_Task details_. Output the data word for word. Begin at its first line and end at the line with "## What was changed".

*** Supplied entries ***

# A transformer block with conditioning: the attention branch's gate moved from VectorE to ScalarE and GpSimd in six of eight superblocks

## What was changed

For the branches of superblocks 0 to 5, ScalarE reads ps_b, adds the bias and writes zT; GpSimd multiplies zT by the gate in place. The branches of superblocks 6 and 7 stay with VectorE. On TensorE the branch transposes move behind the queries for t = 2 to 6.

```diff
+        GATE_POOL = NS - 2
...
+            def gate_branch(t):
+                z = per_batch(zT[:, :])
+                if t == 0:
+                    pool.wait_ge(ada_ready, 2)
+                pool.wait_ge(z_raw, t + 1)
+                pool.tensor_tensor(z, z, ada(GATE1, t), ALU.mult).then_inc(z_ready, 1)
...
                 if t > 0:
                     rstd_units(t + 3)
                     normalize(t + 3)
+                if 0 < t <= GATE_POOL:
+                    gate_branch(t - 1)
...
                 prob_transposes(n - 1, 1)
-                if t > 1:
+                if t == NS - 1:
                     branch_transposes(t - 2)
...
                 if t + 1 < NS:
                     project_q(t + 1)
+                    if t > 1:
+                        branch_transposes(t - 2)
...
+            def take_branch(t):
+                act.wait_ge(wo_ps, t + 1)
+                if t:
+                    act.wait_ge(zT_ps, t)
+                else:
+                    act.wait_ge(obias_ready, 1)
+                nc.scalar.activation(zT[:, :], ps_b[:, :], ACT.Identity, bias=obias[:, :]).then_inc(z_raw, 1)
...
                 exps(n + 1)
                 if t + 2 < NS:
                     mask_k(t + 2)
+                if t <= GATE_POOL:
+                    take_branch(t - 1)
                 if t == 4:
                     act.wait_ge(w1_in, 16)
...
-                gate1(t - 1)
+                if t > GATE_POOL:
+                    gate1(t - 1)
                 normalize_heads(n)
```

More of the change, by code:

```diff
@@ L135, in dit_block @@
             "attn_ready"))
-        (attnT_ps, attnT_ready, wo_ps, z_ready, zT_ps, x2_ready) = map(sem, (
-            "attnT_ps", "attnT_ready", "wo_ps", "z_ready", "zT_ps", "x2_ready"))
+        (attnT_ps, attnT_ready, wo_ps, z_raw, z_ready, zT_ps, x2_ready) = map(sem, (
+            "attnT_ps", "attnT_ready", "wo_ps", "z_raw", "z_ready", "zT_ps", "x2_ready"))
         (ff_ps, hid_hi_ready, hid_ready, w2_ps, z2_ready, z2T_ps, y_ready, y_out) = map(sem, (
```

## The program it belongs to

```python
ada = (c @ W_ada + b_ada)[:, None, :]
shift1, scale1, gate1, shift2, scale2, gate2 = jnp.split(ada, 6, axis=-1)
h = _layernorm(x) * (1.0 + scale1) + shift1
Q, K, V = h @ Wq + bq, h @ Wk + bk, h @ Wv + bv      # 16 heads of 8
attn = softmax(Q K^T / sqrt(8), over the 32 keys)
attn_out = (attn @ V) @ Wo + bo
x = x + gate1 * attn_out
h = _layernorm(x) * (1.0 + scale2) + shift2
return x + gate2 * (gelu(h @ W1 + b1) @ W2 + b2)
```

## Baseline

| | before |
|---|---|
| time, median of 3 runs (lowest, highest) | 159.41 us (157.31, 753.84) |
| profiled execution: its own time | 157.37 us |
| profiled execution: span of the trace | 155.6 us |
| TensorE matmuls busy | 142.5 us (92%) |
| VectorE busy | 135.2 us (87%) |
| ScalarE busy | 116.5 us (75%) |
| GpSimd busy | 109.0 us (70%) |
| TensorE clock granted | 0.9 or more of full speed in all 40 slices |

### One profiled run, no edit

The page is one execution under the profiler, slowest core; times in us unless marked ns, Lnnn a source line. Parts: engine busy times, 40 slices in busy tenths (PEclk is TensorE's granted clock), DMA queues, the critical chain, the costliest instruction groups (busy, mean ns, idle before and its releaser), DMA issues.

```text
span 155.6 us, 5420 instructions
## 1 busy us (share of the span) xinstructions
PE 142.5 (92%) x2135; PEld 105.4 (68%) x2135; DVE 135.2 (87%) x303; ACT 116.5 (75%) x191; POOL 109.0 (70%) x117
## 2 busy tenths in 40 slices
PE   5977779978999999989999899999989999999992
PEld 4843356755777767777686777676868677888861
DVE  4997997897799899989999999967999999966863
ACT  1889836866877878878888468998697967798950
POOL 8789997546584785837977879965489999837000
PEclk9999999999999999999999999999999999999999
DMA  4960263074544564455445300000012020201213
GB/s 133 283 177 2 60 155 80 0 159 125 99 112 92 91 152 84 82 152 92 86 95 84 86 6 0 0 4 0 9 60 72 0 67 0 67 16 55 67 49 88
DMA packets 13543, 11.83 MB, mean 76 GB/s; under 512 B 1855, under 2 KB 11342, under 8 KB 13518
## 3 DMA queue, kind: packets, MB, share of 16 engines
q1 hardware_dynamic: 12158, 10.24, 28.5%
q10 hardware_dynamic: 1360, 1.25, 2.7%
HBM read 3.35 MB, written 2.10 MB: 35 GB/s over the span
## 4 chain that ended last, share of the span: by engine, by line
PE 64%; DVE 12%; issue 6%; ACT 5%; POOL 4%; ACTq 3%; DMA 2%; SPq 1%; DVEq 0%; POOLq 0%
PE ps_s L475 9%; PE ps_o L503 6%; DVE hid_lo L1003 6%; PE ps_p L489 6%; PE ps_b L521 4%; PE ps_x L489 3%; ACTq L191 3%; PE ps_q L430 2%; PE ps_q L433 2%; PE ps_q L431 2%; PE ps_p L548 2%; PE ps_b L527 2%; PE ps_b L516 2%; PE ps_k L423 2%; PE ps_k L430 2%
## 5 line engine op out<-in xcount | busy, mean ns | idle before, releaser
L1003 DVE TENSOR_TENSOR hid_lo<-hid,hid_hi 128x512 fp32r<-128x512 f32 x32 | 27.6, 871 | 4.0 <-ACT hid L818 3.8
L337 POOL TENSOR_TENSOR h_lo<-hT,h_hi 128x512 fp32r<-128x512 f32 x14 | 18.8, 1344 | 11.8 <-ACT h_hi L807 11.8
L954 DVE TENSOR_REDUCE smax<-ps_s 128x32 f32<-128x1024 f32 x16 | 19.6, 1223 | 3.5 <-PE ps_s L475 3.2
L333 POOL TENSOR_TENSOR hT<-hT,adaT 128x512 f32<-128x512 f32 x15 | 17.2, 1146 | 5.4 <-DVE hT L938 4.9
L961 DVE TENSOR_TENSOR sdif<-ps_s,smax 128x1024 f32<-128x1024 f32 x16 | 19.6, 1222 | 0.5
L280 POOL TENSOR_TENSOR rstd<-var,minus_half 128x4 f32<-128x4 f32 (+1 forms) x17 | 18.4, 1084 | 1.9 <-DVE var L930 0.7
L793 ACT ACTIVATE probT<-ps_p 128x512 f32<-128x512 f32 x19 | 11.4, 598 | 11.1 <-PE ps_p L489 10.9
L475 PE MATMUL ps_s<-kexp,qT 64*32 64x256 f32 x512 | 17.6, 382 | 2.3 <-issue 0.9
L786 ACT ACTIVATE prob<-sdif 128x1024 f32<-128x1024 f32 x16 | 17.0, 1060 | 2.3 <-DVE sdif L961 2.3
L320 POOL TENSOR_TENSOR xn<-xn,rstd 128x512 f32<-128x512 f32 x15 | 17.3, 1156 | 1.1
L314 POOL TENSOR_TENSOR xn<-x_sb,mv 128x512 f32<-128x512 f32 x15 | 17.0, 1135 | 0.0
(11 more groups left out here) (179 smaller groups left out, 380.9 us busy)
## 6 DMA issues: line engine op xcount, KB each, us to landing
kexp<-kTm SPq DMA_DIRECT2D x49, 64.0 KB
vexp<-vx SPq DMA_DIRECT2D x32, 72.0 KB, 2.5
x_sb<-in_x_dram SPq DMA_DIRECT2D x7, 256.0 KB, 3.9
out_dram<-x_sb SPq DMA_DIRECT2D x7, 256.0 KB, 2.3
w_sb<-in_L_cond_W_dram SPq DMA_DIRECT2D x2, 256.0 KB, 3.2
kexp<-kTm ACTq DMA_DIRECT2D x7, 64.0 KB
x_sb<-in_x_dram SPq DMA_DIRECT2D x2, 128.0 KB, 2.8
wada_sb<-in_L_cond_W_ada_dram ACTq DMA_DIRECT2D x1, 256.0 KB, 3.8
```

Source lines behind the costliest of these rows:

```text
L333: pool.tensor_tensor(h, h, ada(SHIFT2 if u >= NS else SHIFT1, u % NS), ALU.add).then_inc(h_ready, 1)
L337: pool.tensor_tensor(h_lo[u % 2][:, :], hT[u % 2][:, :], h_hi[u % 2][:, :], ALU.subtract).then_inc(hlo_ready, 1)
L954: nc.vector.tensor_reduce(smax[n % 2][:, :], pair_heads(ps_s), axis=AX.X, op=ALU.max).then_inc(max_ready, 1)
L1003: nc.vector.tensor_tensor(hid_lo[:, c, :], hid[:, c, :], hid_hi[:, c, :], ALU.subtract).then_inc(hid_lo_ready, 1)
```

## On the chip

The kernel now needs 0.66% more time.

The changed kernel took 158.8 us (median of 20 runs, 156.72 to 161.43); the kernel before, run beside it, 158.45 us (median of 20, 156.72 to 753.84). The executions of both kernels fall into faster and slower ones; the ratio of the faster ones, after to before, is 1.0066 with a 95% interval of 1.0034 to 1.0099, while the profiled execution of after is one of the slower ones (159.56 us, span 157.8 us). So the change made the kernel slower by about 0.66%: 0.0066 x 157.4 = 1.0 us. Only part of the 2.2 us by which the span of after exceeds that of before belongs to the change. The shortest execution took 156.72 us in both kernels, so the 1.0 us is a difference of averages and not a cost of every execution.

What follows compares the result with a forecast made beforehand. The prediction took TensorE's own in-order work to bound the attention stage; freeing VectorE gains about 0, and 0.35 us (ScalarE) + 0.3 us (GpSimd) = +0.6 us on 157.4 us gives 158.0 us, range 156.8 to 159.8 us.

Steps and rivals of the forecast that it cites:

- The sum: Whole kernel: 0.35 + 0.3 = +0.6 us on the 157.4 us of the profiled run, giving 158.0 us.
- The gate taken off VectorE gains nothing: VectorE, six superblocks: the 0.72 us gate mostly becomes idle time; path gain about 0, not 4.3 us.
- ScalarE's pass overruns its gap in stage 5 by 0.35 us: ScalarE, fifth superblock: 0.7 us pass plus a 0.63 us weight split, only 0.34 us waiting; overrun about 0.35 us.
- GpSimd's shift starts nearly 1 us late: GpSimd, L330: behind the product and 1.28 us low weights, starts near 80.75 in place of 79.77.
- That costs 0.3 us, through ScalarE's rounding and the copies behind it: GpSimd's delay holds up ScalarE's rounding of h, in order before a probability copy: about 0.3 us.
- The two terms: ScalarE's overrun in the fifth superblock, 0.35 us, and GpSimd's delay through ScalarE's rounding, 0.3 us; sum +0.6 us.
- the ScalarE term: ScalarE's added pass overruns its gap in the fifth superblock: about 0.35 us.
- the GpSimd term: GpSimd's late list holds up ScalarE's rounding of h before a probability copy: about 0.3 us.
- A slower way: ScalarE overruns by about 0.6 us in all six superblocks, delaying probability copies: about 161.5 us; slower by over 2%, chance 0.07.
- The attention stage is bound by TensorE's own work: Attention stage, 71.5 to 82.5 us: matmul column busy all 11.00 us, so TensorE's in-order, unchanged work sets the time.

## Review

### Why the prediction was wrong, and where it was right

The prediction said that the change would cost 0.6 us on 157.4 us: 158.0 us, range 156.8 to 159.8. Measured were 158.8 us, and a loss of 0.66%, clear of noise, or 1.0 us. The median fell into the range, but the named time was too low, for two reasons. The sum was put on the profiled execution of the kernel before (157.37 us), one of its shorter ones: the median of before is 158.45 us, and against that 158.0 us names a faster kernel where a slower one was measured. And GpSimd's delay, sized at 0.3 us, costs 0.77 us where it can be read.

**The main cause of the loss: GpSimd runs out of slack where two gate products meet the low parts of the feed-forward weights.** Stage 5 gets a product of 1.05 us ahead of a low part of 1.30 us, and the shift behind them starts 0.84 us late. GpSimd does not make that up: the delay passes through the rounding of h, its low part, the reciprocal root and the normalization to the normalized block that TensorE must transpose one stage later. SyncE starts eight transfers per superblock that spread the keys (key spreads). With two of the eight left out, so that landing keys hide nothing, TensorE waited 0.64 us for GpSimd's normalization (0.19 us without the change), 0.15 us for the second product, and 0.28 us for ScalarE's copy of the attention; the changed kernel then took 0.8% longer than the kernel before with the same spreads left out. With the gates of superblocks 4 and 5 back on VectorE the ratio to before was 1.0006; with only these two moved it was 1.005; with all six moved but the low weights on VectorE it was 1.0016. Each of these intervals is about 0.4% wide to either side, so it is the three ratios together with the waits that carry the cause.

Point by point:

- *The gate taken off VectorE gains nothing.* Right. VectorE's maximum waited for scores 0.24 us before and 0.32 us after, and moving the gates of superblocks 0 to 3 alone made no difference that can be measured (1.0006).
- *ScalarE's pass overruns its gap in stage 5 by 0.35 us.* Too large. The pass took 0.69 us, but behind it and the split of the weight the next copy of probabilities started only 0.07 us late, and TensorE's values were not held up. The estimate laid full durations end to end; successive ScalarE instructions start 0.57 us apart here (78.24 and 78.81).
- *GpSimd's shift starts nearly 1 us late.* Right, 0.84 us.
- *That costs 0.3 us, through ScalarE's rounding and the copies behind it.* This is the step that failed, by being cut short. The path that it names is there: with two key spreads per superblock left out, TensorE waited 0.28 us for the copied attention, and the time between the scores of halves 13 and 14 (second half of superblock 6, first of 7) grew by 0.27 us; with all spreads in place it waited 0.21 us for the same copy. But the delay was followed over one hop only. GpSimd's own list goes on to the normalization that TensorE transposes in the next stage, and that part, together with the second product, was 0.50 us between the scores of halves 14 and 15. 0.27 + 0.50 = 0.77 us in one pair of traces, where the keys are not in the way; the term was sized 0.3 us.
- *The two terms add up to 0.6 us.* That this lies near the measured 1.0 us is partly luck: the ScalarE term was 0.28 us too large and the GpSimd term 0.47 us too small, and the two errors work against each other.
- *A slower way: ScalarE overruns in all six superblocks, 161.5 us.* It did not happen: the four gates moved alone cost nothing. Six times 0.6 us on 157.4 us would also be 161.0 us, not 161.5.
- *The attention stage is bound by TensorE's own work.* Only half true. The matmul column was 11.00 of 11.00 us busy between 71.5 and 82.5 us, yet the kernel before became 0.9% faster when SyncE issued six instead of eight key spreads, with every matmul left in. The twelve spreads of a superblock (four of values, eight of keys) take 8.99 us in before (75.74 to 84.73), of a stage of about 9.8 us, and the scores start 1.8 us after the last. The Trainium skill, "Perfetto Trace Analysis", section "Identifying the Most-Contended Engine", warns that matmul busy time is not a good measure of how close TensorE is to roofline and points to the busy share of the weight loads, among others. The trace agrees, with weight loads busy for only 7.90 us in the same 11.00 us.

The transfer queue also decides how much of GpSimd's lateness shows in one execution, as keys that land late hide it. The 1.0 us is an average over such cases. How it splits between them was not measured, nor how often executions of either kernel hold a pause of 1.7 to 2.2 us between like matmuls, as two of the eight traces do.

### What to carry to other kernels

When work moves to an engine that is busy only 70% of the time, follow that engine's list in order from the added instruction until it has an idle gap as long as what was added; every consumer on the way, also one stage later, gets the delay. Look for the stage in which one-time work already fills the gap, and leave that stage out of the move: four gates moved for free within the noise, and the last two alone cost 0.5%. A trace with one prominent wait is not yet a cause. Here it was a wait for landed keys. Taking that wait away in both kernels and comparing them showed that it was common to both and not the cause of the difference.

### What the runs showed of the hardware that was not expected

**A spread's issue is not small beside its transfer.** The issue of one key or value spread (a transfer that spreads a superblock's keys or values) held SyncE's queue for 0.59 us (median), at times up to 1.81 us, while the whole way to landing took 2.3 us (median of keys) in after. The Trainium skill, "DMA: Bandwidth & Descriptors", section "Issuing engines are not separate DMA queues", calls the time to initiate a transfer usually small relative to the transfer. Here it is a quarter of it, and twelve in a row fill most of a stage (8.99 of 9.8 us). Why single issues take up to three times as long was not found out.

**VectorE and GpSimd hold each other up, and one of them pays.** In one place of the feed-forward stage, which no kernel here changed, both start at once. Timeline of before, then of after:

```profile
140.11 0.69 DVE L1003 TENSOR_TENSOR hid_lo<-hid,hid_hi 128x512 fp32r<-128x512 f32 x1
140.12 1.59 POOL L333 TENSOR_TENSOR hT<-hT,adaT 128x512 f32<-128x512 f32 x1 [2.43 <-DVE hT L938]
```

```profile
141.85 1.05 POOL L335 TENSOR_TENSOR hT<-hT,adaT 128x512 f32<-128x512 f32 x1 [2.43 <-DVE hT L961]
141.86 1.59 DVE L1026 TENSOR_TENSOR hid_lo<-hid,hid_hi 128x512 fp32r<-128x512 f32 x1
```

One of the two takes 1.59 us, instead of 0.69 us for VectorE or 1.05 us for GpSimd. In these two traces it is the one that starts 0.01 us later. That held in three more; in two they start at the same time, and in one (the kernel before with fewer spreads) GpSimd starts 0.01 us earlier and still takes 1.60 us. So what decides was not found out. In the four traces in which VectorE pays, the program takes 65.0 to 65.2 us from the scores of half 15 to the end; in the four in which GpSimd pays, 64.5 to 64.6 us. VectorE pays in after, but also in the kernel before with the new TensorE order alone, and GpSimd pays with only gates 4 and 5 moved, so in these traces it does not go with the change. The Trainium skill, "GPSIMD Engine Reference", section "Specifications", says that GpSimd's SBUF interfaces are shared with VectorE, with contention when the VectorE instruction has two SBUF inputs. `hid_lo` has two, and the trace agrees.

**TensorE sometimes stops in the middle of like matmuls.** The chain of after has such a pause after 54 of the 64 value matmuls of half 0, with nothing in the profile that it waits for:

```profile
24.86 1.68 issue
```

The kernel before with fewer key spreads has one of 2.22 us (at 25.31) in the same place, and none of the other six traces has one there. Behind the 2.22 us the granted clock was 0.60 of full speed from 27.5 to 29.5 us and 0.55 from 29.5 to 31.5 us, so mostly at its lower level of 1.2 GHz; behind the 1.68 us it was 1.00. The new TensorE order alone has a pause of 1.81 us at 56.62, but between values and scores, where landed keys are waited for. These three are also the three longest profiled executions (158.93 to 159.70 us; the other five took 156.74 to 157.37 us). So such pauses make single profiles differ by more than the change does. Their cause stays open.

*** End of Supplied entries ***

_Exercise solution_.
# A transformer block with conditioning: the attention branch's gate moved from VectorE to ScalarE and GpSimd in six of eight superblocks

## What was changed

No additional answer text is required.